I cast my illusion with as little magic as I dared, wrapping my limbs in shadow and hiding me from sight. At least I hoped so.
I reached out with my gifts, seeking the desires of the Fae closest to me, feeling none beyond the carefully disguised stone wall ahead - though someone was suffering through hunger pangs further into the fortress.
The shadows of the trees stretched out like grasping fingers reaching for the fortress and I kept hidden within them as I crossed the barren land which marked the edge of the woods.
I forced myself to move slowly, to rely on the magic that concealed me. A patch of creeping shadow wouldn’t draw the eye but a blur of racing darkness certainly might.
The beats of my heart felt like the ticking of a clock as I slipped closer to enemy lines, the knowledge that I was alone striking me with every solid tick.
I’d crossed into Pyros, Cascada and Avanis all on more missions than I cared to count.
But never like this. Never without Moraine and Dalia cackling in the darkness at my back.
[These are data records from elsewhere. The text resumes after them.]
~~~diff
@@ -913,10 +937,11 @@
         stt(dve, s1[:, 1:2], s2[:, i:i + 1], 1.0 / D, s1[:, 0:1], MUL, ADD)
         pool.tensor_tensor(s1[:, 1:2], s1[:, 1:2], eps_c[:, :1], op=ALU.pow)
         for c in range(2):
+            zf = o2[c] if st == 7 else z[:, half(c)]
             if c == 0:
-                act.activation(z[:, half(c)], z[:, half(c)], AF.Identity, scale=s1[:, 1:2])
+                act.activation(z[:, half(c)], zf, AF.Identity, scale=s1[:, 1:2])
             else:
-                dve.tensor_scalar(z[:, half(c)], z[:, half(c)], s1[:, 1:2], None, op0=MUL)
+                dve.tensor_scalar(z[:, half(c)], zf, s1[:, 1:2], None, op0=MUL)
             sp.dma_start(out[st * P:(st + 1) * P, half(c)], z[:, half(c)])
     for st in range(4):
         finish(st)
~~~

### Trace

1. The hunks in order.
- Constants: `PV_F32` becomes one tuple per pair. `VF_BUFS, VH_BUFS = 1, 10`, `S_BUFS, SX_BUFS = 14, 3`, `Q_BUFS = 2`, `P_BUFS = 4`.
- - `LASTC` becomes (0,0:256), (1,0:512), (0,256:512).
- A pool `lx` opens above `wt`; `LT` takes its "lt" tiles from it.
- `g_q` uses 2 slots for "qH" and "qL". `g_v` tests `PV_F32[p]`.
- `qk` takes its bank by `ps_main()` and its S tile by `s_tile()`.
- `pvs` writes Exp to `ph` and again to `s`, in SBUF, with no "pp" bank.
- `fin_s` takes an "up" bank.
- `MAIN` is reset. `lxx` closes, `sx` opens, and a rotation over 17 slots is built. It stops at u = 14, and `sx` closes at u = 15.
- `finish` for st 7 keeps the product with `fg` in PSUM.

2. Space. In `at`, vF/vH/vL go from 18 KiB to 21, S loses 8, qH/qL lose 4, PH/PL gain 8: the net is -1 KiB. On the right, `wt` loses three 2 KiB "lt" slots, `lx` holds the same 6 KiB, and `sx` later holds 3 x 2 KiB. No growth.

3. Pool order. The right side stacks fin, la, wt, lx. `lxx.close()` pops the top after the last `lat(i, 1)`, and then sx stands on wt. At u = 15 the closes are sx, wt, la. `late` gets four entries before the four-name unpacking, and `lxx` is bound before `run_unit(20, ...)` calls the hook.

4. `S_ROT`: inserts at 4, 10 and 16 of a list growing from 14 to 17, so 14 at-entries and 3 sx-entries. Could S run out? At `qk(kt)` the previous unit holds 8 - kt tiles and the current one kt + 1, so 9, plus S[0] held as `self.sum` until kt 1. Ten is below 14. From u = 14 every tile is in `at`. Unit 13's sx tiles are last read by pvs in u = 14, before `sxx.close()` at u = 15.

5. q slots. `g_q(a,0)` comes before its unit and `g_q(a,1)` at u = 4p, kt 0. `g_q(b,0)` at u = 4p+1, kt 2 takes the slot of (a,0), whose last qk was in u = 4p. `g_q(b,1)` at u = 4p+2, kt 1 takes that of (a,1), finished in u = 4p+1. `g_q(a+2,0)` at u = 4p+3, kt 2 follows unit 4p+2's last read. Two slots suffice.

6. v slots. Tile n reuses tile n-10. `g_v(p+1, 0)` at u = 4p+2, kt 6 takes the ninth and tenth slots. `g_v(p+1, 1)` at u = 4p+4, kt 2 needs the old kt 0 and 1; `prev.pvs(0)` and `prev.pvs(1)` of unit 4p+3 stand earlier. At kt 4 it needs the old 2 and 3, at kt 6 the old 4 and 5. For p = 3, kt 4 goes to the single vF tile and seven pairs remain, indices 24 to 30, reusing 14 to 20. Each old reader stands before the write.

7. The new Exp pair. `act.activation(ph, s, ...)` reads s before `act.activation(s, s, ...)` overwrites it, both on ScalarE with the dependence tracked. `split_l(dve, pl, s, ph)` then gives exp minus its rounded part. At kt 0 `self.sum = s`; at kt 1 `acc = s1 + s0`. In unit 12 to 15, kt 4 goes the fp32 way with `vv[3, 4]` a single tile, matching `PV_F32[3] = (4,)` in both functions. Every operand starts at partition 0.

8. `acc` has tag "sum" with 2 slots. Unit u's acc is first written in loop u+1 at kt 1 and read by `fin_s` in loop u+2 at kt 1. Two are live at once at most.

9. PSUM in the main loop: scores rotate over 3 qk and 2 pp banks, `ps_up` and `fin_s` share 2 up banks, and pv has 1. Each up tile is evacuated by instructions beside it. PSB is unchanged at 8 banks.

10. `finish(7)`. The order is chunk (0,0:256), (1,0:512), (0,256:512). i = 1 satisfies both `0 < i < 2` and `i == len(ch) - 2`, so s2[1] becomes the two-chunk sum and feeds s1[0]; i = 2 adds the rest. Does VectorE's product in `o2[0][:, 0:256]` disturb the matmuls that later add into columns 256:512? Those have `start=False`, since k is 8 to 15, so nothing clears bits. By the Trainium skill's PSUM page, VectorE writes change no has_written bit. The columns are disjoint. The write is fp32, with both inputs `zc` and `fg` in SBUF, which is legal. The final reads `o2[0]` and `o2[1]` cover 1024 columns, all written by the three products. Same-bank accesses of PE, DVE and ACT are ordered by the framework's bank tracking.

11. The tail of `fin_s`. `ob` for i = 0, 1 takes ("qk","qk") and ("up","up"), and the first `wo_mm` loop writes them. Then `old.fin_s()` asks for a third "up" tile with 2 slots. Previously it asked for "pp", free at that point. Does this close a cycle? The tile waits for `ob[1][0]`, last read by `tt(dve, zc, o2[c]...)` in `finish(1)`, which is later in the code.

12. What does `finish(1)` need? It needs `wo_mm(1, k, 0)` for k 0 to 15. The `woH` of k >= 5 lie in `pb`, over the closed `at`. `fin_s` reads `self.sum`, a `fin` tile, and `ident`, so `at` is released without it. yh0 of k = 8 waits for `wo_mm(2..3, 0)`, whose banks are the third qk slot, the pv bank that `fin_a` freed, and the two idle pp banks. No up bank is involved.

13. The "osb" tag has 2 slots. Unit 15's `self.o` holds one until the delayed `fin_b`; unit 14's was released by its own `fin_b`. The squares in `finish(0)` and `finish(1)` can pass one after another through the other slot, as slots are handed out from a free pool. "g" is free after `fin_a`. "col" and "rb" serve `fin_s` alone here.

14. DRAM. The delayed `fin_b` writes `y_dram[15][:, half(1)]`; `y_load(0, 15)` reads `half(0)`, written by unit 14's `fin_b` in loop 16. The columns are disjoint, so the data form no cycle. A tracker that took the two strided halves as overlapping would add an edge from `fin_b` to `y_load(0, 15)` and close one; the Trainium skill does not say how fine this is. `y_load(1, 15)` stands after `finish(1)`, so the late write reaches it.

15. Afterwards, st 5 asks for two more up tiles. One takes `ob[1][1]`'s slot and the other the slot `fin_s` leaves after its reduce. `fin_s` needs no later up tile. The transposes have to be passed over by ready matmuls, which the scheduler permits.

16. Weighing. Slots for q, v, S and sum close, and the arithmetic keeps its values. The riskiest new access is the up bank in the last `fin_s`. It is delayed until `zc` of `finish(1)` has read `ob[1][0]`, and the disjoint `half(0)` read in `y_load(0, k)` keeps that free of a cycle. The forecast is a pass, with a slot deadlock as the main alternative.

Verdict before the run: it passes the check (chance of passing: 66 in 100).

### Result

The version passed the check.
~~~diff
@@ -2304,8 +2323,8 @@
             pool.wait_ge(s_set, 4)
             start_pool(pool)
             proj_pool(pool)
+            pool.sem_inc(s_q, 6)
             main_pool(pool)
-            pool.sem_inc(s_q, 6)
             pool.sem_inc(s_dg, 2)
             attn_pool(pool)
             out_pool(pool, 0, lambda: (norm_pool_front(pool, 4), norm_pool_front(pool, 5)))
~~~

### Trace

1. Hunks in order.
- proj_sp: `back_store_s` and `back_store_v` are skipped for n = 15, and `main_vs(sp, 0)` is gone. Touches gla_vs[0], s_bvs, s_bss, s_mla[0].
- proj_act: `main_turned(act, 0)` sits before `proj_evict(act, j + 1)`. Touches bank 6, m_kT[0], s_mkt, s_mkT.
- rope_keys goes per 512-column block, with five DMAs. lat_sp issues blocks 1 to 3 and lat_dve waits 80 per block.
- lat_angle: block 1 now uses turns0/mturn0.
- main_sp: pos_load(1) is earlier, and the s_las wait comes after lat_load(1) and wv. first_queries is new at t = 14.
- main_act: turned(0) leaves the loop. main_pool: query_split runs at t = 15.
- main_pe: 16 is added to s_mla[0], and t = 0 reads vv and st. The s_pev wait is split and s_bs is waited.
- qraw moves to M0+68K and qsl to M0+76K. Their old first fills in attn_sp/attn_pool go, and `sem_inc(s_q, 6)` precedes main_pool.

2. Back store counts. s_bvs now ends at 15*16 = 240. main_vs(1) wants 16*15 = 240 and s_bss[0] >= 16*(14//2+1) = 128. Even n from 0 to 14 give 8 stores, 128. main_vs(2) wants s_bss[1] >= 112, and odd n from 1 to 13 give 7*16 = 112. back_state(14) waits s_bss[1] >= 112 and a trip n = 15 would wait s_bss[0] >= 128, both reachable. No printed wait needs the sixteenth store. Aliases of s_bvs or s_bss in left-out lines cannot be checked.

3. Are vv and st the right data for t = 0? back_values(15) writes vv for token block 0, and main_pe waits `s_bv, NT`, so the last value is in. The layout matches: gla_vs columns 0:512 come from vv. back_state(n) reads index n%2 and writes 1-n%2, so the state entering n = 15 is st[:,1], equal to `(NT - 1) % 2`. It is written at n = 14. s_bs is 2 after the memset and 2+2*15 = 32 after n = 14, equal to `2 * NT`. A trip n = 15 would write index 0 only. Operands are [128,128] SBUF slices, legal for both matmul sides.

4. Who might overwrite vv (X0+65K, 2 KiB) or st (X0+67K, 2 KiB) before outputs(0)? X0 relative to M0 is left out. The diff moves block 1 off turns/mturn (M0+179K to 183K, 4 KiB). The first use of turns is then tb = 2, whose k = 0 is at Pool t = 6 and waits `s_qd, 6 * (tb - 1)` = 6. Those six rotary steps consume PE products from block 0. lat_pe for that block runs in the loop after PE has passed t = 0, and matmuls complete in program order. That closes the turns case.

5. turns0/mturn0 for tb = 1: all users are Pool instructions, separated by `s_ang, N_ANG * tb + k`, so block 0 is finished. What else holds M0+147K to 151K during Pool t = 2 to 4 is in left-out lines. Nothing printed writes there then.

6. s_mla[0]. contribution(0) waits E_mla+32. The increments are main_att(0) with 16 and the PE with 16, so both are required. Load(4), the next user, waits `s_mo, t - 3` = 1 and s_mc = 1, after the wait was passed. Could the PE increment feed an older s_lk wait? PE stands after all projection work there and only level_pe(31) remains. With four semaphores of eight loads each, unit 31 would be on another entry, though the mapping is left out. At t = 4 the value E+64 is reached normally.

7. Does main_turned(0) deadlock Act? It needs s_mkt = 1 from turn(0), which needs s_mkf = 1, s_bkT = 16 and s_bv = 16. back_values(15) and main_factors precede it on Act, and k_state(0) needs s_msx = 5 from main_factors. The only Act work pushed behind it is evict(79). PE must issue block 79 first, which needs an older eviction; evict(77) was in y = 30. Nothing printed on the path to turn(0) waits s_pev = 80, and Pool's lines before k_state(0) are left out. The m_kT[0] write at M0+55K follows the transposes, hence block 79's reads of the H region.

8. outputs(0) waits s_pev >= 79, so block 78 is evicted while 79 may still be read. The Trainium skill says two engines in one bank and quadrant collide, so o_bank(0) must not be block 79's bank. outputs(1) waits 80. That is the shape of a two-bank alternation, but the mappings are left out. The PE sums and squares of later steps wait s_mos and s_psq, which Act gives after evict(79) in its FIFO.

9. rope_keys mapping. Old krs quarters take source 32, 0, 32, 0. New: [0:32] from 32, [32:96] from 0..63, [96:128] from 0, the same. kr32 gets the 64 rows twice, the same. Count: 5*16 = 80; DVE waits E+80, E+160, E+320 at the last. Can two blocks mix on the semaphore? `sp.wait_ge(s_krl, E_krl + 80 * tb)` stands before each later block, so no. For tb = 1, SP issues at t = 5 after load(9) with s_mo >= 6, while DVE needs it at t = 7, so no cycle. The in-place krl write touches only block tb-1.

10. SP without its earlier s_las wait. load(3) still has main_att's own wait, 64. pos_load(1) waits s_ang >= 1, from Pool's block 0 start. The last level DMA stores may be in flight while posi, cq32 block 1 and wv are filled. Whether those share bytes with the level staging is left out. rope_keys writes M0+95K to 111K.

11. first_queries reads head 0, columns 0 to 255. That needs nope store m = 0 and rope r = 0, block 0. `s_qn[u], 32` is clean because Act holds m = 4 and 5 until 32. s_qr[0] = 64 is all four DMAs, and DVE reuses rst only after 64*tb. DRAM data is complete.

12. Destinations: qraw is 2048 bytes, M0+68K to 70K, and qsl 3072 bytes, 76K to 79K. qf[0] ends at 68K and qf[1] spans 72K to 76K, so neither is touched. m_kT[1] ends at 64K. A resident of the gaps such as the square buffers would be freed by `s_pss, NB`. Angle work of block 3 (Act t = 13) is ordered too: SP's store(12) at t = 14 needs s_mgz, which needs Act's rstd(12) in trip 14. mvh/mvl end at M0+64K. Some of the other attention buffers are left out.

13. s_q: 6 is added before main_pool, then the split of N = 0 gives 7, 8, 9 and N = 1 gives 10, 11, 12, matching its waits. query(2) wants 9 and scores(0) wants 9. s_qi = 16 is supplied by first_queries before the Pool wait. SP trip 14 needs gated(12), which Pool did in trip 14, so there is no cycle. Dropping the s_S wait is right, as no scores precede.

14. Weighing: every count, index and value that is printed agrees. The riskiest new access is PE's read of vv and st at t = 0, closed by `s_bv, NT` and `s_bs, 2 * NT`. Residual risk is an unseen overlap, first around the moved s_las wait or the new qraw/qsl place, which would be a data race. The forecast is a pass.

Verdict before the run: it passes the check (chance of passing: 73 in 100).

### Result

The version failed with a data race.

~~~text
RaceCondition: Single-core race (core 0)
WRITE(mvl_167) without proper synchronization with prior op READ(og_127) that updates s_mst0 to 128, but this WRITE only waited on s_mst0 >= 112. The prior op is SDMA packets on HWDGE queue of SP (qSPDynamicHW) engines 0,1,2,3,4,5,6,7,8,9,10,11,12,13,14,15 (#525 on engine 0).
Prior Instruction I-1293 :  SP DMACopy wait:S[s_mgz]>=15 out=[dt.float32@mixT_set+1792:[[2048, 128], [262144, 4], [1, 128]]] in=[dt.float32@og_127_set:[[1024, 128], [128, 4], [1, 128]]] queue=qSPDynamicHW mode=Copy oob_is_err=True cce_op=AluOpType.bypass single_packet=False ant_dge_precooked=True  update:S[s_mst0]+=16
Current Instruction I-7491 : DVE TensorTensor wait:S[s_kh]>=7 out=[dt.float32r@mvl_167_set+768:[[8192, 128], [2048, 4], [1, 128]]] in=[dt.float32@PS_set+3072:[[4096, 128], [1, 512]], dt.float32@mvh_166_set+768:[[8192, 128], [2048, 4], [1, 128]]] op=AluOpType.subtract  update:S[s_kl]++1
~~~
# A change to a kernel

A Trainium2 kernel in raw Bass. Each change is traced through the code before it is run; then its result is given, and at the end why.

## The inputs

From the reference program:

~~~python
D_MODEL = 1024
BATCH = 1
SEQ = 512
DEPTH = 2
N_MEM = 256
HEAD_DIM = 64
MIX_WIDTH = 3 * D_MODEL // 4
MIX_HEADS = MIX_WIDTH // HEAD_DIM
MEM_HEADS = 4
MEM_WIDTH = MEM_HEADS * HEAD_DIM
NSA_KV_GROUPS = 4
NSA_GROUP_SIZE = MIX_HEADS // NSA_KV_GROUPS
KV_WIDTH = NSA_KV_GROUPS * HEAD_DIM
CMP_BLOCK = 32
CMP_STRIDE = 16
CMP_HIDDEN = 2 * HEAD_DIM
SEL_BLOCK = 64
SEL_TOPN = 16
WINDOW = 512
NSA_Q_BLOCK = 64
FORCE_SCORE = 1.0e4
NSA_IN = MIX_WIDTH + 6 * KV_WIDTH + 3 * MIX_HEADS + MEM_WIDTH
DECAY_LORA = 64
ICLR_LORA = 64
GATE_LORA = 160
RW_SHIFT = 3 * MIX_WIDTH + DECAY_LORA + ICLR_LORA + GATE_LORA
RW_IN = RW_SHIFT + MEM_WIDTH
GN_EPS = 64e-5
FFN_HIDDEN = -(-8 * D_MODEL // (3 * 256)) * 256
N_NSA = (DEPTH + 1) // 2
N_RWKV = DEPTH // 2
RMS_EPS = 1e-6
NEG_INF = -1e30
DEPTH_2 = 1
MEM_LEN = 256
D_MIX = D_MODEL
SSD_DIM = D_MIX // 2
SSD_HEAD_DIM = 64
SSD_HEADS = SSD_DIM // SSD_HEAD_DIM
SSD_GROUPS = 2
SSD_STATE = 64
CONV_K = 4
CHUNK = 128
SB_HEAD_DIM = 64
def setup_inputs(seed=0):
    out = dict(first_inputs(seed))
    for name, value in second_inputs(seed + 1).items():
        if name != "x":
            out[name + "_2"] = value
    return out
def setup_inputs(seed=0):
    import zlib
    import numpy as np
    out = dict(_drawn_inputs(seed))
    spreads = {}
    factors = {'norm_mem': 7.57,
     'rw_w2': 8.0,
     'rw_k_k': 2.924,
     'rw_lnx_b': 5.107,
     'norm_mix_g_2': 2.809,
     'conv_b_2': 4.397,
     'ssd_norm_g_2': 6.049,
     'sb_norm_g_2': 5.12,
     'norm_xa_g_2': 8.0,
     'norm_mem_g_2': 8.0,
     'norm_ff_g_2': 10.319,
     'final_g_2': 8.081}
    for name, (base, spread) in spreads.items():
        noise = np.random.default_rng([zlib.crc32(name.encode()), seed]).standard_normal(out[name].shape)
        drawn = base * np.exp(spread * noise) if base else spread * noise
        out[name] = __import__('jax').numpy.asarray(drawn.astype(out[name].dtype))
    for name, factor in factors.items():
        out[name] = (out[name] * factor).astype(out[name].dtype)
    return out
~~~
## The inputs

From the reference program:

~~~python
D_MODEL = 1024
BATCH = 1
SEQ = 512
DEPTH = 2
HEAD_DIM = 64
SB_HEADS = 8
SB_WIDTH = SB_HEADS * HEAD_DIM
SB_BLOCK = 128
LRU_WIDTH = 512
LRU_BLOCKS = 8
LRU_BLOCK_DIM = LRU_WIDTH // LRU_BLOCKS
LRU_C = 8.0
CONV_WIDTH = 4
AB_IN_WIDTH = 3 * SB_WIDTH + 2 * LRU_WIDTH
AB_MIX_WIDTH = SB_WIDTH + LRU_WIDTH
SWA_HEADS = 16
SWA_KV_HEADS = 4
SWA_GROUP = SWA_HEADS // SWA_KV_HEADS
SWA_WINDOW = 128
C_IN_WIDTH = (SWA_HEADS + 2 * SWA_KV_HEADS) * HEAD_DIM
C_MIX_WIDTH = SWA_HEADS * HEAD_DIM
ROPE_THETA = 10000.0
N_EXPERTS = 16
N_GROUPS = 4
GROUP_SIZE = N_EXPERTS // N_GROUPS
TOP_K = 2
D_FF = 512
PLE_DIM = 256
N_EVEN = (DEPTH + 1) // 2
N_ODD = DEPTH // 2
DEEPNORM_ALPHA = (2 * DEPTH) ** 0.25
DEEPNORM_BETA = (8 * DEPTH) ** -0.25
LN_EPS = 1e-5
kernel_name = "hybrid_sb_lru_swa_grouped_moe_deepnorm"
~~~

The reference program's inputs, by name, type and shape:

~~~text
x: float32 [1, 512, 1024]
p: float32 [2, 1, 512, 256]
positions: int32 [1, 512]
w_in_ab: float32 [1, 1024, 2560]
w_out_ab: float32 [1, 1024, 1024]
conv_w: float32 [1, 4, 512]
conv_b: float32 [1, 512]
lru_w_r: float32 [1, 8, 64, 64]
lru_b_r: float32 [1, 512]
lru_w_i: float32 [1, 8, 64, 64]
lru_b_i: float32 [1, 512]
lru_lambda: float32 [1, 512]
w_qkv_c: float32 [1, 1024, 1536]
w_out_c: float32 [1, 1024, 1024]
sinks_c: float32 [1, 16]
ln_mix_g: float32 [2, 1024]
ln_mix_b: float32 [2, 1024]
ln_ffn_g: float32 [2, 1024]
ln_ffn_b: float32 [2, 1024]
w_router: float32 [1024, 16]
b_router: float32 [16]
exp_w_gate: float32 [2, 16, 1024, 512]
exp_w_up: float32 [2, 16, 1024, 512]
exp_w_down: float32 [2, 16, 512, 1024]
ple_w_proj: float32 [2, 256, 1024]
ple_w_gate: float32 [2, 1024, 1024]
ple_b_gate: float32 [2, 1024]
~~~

Never without their blades watching over me and their keen wit lighting the darkest of moments.
My loneliness was all that kept me company now.
My fingers tightened around the hilt of my blade, my desire for vengeance making me crave bloodshed despite the need for subtlety. I couldn’t be caught here. I was outnumbered and too easily recognised but still the ache of war rang out in my bones.
I slipped across the open ground to the edge of the rock face which hid the secret dwelling and began to creep along its outer edge.
The pungent scent of herbs caught my attention as I crept along the cold stone, following the aroma until I found myself at the edge of a haphazard kitchen garden.
My stomach rumbled as I took in the rosemary, thyme, mint and sage clinging to life in this barren place.
There were carrots and potato plants too, an apple tree still holding on to a handful of fruit, broccoli and cabbages disguised between the shadows.
They weren’t laid out in lines and no attempt had been made to remove the weeds which grew between them, no doubt to conceal this place from notice if anyone were to pass overhead and spy it.
But I’d spent enough time hungry in my childhood to easily recognise each promise of sustenance.
As I stepped into the small garden, I plucked a sprig of wormwood from a scraggly bush, temptation tugging at me to use it and try to commune with the dead.
The Flamebringers probably put it in tonics and healing salves but I’d watched Moya whisper with ghosts with the aid of it enough times to understand how it was done.